Items listed in a dataset:

# # # #

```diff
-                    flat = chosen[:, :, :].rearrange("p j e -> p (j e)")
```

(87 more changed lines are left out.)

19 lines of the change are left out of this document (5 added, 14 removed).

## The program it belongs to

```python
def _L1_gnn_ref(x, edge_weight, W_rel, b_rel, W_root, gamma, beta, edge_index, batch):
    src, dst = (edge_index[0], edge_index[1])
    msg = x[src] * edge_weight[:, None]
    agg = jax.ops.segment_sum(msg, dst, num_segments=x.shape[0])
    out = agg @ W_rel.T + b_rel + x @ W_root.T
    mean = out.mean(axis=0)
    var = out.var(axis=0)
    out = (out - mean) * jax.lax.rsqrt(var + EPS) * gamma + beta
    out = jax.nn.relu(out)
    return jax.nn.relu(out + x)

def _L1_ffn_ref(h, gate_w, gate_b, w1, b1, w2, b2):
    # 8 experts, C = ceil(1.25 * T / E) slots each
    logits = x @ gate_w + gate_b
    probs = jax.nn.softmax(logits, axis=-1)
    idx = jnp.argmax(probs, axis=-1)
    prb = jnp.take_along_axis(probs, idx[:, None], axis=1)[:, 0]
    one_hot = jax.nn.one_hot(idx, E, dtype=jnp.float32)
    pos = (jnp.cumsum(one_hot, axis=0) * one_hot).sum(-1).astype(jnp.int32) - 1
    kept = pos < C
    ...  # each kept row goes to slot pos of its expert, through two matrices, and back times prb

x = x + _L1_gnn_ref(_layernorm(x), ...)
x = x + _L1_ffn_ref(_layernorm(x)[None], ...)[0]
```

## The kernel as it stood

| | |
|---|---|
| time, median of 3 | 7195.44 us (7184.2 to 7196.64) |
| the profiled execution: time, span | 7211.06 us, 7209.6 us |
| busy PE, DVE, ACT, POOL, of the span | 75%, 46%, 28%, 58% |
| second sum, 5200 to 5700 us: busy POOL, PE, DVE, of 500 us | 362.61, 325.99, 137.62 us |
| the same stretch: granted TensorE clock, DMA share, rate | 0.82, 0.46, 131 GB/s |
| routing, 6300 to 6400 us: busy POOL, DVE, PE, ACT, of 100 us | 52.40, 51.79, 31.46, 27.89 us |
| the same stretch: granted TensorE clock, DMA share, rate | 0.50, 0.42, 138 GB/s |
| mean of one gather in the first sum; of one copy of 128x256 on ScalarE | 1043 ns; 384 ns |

# # # #

* EXERCISE INSTRUCTIONS
Every line above is to be transcribed exactly, with nothing missed.

* RESULT FOR THIS TASK
```diff
-                    flat = chosen[:, :, :].rearrange("p j e -> p (j e)")
```

(87 more changed lines are left out.)

19 lines of the change are left out of this document (5 added, 14 removed).

## The program it belongs to

```python
def _L1_gnn_ref(x, edge_weight, W_rel, b_rel, W_root, gamma, beta, edge_index, batch):
    src, dst = (edge_index[0], edge_index[1])
    msg = x[src] * edge_weight[:, None]
    agg = jax.ops.segment_sum(msg, dst, num_segments=x.shape[0])
    out = agg @ W_rel.T + b_rel + x @ W_root.T
    mean = out.mean(axis=0)
    var = out.var(axis=0)
    out = (out - mean) * jax.lax.rsqrt(var + EPS) * gamma + beta
    out = jax.nn.relu(out)
    return jax.nn.relu(out + x)

def _L1_ffn_ref(h, gate_w, gate_b, w1, b1, w2, b2):
    # 8 experts, C = ceil(1.25 * T / E) slots each
    logits = x @ gate_w + gate_b
    probs = jax.nn.softmax(logits, axis=-1)
    idx = jnp.argmax(probs, axis=-1)
    prb = jnp.take_along_axis(probs, idx[:, None], axis=1)[:, 0]
    one_hot = jax.nn.one_hot(idx, E, dtype=jnp.float32)
    pos = (jnp.cumsum(one_hot, axis=0) * one_hot).sum(-1).astype(jnp.int32) - 1
    kept = pos < C
    ...  # each kept row goes to slot pos of its expert, through two matrices, and back times prb

x = x + _L1_gnn_ref(_layernorm(x), ...)
x = x + _L1_ffn_ref(_layernorm(x)[None], ...)[0]
```

## The kernel as it stood

| | |
|---|---|
| time, median of 3 | 7195.44 us (7184.2 to 7196.64) |
| the profiled execution: time, span | 7211.06 us, 7209.6 us |
| busy PE, DVE, ACT, POOL, of the span | 75%, 46%, 28%, 58% |
| second sum, 5200 to 5700 us: busy POOL, PE, DVE, of 500 us | 362.61, 325.99, 137.62 us |
| the same stretch: granted TensorE clock, DMA share, rate | 0.82, 0.46, 131 GB/s |
| routing, 6300 to 6400 us: busy POOL, DVE, PE, ACT, of 100 us | 52.40, 51.79, 31.46, 27.89 us |
| the same stretch: granted TensorE clock, DMA share, rate | 0.50, 0.42, 138 GB/s |
| mean of one gather in the first sum; of one copy of 128x256 on ScalarE | 1043 ns; 384 ns |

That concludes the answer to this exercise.